Зачитала медленно, вразумительно таково, а глазами сычиными низала воду в корце.

— На море — на Кияне, на острове Буяне стоит железный сундучище. Во том сундучище лежит булатный ножище. Беги, ножище, к Анфимке-вору, коли его во самое сердце, чтобы он, вор, воротил покражу раба Божия Евсея, не утаил ни синь пороха. А коли утаит, будь он, вор, прогвожден моим словом, как булатным ножом, будь он, вор, проклят в землю преисподнюю, в горы араратские, в смолу кипучую, в золу горючую, в тину болотную, в дом бездомный, в кувшин банный. Коли утаит, будь он, вор, осиновым колом к притолке приткнут, иссушен пуще травы, захоложен пуще льда, а и умереть ему не своей смертью.

— Будя теперь, — сказала Иваниха — Попой его водичкой, голубя, попой.

Евсей бережно перелил воду в бутылочку, дал Иванихе целковый и пошел довольный:

— Я те, миленок, угощу чаем. Я те развяжу язык!

16. НИЧЕМ НЕ ПРОЙМЕШЬ


Привязалась к Барыбе ночью ни с того, ни с сего лихоманка. Трясло, корежило, сны заплетались неестественные.

Утром сидел за столом в тумане каком-то, пудовую голову на руки упер.

Стукнули в дверь.

— Апрося?

А головы не повернуть, такая тяжелая. У двери кашлянули баском.

— Савка, ты?

Он самый: волосы-палки, красные рачьи ручищи.

— Беспременно просили. Они дюже по вас соскучились, отец Евсей-то.

Потом подошел поближе, поржал:

— Чаем наговоренным хотят вас поить. А вы — ни Боже мой, не пейте.

— Каким наговоренным?

— Да известно, каким: на вора наговоренным.

— Эге! — смекнул Барыба. Очень смешно стало. Дурак Евсей! Туманилось, колотилось в голове, кривлялось что-то веселое.

У Евсея в келье — дымок сизый, накурено: дьяконок веселый надымил.

— А, гостечки дорогие!

И, вихляя задом, дьяконок подставил Барыбе руку кренделем.

Водки на столе не было: нарочно решили не пить, чтоб яснее в голове было — Барыбу уловлять.

— Чего это похудал ты, Евсей. Ай присушил тебя кто? — ухмыльнулся Барыба.

— Похудеешь.
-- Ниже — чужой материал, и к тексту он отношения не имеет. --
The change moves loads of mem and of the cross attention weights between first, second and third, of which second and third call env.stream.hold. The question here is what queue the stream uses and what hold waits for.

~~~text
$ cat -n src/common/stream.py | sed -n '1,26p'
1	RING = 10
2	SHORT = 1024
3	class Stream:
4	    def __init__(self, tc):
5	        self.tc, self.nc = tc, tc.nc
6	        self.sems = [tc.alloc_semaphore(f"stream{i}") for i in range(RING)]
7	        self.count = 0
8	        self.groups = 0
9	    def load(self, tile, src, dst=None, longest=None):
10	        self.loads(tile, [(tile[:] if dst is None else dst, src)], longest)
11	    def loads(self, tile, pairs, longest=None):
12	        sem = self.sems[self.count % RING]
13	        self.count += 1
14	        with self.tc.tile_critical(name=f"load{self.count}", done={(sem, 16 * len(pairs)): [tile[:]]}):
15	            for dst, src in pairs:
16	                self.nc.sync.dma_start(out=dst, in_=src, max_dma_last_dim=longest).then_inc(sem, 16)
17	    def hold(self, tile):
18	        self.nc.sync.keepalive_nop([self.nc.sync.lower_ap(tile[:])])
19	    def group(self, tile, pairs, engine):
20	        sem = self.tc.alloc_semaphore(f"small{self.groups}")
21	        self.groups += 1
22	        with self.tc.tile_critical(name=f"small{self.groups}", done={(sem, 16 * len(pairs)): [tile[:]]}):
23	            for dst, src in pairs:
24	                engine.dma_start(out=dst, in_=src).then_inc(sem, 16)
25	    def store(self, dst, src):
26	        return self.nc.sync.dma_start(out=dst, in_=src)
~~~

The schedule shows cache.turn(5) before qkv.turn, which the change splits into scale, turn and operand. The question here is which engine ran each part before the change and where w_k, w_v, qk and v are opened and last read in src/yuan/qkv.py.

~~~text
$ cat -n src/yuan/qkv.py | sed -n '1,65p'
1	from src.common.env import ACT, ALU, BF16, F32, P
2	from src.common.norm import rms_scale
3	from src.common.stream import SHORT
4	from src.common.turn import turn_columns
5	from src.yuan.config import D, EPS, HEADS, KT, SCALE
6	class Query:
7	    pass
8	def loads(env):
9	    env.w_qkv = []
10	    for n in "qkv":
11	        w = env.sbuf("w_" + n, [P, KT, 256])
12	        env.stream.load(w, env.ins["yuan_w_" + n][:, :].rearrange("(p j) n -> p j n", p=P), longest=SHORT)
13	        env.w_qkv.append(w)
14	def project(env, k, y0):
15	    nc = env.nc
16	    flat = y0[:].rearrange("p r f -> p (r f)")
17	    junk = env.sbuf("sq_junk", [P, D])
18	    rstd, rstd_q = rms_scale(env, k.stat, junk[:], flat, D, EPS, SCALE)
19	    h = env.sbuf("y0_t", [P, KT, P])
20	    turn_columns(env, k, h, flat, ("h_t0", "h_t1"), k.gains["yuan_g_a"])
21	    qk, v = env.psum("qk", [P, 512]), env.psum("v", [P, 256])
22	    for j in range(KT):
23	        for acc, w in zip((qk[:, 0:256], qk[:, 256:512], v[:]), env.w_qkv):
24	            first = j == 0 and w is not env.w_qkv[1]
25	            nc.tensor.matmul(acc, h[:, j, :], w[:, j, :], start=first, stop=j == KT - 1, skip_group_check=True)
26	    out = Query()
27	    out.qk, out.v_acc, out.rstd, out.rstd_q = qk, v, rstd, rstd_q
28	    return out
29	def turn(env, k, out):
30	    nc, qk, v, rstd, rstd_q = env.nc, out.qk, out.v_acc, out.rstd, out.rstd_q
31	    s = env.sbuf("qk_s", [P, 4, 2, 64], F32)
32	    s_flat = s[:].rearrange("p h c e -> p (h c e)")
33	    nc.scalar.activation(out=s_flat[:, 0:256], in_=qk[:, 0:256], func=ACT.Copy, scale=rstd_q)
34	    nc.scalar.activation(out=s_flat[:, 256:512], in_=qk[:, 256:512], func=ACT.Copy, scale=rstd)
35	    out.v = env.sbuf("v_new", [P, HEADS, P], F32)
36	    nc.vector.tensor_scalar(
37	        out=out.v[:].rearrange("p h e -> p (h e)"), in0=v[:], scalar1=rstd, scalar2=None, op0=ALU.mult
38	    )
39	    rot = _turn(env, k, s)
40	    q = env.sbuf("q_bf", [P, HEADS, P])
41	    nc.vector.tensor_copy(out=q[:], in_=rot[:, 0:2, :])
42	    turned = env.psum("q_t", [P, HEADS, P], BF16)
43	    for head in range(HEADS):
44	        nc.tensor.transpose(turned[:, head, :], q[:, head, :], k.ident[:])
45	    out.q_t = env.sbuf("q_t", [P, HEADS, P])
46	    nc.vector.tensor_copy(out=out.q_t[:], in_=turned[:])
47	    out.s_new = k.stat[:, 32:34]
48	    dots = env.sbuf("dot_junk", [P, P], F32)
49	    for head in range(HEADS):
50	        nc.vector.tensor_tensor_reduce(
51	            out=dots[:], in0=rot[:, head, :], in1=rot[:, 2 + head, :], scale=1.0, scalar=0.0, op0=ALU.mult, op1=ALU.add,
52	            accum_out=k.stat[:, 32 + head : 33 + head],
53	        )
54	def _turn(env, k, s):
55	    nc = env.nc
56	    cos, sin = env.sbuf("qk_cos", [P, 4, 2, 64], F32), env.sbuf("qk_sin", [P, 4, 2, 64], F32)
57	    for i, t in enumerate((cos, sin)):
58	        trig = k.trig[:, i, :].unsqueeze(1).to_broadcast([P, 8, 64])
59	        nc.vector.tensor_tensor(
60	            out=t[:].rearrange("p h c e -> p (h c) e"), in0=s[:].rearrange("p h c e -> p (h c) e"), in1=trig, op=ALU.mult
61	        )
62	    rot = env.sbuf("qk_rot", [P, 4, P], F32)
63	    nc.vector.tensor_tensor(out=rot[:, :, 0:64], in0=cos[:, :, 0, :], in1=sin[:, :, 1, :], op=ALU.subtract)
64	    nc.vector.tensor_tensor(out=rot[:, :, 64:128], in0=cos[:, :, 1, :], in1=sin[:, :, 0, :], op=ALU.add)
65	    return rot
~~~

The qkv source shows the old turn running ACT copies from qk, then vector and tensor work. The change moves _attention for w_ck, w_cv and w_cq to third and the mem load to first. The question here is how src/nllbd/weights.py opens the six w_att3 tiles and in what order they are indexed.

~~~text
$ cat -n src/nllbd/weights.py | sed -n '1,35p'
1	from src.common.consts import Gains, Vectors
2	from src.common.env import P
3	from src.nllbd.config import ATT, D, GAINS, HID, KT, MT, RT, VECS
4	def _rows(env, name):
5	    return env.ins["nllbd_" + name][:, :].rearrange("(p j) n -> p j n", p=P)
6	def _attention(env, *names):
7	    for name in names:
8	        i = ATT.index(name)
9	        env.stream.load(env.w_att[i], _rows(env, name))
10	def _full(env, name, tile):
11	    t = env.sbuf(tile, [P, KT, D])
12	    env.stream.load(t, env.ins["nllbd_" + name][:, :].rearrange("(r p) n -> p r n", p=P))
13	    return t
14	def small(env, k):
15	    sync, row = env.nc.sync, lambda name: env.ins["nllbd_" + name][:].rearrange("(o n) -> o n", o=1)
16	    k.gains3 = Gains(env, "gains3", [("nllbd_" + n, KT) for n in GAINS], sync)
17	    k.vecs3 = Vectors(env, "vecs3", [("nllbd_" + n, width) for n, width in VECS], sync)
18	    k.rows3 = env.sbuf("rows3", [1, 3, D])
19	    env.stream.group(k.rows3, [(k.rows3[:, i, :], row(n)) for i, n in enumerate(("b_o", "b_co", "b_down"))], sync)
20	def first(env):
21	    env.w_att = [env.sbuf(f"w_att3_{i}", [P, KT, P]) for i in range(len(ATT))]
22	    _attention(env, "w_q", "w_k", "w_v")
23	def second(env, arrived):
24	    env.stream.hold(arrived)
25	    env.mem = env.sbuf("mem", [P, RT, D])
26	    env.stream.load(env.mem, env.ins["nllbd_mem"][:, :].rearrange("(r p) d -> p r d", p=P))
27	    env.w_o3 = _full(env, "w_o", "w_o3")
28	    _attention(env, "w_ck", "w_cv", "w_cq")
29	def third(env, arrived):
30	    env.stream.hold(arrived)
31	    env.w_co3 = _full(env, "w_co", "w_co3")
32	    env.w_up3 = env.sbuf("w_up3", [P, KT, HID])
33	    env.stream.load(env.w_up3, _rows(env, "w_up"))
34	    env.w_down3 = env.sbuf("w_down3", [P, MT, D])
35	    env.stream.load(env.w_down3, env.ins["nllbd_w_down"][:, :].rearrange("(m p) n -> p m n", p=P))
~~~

Не слыхал нешто?

— Деньжонки-то твои слямзили? Как же, слыхал.

Веселый, язвительный, подскочил дьяконок:

— А откедова же узнали вы это, Анфим Барыбыч?

— А вот — Савка сказал. Вот и узнал.

— Дурак ты, Савка, — обернулся Евсей уныло.

Сели за чай. Один стакан, наполовину налитый, стоял на подносе особо, в сторонке. Иннокентий, суетясь, долил стакан кипятком и подал Барыбе.

Все уставились и ждали: ну, сейчас…

Барыба помешал, хлебнул не торопясь. Молчали, глядели. Стало чудно Барыбе, невтерпеж, захохотал — загромыхал по камням. За ним заржал Савка и залился тоненько дьяконок.

— Чего ты? — поглядел Евсей, глаза у него были рыбьи, вареные.

Громыхал Барыба, катился вниз, уж не остановиться, колотилось, зелено туманилось в голове. Смешливый задор задирал, толкал сказать:

— Я самый и есть. Я и украл.

Выпил Барыба, а все молчал и улыбался четырехугольно, зверино.

Евсею не сиделось.

— Ну, рассказывай, что ли, Барыба. Чего там.

— Про что рассказывать-то?

— Сам знаешь, про что.

— Ой, Акуля, чтой-то ты шьешь не оттуля! Тебе про деньги, а? Так я ж тебе говорю: Савка мне рассказал. Только всего и знаю.

Нарочным голосом говорил Барыба: вру, мол, а поди-ка, поймай.

Дьяконок подскочил к Барыбе, похлопал его по плечу:

— Нет, братец, тебя никакой разрыв-травой не проймешь. Крепок, литой.

Евсей замотал космами:

— Эй, пропадать! Беги, Савка, за вином.

Пили. Туманилось, колотилось в голове. Зеленел дымок от курева. Дьякон плясал матросский танец.